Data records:
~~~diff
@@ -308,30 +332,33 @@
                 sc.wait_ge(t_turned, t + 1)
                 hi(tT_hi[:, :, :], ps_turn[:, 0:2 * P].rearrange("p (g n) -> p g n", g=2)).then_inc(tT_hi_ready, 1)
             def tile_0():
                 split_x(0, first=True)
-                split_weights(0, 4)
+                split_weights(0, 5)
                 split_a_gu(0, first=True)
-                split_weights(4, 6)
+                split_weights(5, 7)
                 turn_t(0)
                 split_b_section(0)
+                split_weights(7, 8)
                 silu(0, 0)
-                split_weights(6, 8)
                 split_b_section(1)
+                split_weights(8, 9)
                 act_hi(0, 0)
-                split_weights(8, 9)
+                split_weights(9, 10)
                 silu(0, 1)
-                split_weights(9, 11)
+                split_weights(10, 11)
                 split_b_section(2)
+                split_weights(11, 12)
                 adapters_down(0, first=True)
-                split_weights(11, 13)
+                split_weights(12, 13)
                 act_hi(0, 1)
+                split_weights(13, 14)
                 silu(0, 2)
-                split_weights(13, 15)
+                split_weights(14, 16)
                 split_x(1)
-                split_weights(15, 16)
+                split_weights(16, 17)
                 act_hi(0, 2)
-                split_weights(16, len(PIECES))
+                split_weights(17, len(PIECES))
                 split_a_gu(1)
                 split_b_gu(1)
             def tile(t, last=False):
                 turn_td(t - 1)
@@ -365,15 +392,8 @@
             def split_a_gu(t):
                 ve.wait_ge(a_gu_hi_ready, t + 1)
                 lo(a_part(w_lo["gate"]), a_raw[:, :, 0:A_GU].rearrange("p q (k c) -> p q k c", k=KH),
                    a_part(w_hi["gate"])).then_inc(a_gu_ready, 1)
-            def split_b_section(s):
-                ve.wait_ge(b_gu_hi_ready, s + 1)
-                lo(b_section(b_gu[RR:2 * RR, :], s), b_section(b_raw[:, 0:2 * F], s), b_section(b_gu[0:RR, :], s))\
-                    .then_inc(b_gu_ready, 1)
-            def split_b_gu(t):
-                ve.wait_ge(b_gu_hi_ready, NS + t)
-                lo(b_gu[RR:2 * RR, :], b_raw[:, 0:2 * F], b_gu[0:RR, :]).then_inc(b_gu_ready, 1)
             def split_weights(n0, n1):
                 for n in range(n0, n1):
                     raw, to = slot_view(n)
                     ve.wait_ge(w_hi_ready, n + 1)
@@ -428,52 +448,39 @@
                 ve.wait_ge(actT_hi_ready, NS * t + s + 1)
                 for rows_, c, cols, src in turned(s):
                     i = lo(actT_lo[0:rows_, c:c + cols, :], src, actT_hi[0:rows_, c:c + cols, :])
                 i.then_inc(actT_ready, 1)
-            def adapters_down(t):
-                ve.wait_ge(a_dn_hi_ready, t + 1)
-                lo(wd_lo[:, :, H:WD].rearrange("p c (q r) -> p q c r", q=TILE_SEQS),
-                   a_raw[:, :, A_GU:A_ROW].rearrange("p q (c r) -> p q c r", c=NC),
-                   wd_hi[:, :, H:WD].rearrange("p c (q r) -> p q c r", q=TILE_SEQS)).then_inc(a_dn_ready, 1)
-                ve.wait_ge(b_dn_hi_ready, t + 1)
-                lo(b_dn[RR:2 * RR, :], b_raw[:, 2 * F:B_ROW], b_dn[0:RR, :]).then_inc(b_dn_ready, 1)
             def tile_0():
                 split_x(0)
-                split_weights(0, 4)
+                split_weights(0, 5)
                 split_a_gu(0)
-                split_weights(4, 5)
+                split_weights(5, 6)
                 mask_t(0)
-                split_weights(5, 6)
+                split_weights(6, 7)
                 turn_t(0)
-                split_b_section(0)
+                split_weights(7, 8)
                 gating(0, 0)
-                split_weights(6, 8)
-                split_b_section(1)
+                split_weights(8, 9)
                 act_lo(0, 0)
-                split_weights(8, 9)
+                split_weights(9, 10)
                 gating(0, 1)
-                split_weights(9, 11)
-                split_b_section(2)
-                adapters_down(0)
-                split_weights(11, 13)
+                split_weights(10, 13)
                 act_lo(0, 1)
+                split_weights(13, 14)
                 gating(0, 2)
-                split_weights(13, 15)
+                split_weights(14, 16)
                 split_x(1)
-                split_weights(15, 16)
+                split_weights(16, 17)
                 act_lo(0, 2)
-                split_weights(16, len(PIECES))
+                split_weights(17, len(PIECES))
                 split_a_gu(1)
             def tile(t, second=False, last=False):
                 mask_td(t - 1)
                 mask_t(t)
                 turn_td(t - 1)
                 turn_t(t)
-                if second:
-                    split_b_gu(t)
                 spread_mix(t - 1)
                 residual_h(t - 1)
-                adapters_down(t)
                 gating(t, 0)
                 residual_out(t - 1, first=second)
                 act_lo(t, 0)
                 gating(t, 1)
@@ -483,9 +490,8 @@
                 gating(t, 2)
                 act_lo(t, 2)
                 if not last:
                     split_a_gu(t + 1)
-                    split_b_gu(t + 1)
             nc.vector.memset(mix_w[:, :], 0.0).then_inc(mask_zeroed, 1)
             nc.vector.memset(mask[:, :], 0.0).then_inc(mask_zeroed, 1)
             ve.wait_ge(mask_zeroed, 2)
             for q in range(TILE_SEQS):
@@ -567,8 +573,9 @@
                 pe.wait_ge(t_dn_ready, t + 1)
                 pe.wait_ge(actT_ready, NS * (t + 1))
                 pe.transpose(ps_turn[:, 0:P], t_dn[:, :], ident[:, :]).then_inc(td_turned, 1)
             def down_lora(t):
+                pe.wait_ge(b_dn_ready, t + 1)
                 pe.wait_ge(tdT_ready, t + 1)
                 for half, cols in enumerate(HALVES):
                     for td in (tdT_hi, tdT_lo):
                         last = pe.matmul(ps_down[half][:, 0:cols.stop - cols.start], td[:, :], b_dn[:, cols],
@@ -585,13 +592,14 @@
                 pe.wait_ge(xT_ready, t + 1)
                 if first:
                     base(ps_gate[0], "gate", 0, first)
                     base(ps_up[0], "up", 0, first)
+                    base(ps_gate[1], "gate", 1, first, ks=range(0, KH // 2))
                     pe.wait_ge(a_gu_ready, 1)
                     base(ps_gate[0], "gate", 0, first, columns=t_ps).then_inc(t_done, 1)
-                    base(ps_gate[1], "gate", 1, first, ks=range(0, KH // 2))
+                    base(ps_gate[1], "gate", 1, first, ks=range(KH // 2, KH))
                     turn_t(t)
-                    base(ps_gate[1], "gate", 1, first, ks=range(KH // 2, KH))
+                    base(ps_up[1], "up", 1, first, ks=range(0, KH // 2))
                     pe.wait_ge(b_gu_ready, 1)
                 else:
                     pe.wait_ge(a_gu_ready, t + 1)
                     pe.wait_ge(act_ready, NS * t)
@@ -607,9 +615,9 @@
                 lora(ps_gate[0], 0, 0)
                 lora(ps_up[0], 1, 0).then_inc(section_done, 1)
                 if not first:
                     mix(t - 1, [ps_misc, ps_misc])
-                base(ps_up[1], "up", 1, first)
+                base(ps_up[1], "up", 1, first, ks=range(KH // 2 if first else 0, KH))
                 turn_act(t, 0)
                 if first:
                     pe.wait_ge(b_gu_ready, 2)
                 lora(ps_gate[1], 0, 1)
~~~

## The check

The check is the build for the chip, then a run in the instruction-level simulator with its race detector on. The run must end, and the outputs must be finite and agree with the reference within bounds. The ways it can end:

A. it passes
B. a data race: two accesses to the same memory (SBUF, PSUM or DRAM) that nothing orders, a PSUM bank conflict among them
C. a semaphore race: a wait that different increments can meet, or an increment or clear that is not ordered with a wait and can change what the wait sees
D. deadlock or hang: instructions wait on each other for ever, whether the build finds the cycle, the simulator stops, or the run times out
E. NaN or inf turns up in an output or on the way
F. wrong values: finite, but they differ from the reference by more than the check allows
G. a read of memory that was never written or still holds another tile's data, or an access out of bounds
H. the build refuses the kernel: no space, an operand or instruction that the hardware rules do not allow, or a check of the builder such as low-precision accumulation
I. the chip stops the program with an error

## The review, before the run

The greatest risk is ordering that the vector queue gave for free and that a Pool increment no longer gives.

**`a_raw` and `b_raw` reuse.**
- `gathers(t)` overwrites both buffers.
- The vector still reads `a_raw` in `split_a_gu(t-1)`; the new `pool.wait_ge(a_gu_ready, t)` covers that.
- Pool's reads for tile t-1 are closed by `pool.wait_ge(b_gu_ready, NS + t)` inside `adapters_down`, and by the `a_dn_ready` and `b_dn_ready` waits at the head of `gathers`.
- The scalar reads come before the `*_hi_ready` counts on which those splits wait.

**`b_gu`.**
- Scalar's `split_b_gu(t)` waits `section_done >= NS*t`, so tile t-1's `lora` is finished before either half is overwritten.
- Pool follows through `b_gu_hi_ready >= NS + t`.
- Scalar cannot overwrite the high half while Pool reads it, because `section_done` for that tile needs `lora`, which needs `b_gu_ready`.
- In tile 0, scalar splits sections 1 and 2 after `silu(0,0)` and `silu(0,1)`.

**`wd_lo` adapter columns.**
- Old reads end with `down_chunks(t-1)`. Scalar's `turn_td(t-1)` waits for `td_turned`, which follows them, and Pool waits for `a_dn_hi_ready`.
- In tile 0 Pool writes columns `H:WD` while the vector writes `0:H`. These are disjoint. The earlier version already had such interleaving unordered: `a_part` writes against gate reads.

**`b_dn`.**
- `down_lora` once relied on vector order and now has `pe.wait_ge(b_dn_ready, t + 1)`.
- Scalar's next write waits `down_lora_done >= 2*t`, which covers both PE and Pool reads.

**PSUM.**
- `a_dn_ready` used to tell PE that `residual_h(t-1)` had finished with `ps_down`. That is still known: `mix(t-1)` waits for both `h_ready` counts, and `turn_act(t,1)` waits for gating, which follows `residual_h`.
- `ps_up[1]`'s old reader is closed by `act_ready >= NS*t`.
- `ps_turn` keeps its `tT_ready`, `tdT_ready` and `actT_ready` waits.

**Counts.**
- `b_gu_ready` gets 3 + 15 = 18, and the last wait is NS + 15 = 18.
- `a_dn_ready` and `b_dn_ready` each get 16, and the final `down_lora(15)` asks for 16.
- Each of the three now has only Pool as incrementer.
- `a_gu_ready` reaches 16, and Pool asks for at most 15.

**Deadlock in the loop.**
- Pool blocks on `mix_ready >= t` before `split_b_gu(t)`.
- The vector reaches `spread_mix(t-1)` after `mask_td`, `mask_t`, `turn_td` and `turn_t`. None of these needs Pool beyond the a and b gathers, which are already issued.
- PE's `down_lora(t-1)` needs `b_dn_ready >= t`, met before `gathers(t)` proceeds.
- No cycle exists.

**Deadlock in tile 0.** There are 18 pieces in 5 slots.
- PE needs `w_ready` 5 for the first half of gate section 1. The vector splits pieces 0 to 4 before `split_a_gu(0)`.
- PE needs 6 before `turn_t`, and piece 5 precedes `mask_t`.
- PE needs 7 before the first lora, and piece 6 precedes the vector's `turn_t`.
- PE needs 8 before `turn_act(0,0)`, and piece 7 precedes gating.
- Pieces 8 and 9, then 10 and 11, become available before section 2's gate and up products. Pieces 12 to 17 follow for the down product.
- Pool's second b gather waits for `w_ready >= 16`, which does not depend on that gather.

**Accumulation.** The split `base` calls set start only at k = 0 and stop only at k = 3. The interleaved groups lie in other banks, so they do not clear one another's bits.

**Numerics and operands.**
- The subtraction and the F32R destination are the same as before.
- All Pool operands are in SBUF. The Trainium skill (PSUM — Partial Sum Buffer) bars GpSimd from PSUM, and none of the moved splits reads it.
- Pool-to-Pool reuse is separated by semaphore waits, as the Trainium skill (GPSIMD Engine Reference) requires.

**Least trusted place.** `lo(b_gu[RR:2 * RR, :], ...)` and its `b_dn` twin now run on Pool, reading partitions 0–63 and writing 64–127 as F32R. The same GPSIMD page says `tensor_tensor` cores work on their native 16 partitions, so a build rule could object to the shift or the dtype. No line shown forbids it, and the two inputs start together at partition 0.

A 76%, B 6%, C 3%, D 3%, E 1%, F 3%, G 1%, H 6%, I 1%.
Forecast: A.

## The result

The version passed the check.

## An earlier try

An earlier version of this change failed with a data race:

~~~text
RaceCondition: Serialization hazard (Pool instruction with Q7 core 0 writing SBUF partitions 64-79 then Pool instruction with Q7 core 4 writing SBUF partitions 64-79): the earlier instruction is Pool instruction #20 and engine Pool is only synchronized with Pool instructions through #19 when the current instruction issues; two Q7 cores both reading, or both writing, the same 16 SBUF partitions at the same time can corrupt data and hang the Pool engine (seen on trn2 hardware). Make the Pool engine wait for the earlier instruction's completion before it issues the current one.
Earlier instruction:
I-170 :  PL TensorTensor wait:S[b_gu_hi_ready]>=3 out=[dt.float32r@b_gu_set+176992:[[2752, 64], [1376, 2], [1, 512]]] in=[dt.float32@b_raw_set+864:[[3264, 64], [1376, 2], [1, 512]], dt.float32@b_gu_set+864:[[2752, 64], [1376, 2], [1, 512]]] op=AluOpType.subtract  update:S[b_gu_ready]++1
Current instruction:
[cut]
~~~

Work task: Would you print, exactly as written, every line above from the one holding "turn_act(t, 0)" through the one holding "## The check", with both included and no other lines?

Exercise solution:
                 turn_act(t, 0)
                 if first:
                     pe.wait_ge(b_gu_ready, 2)
                 lora(ps_gate[1], 0, 1)
~~~

## The check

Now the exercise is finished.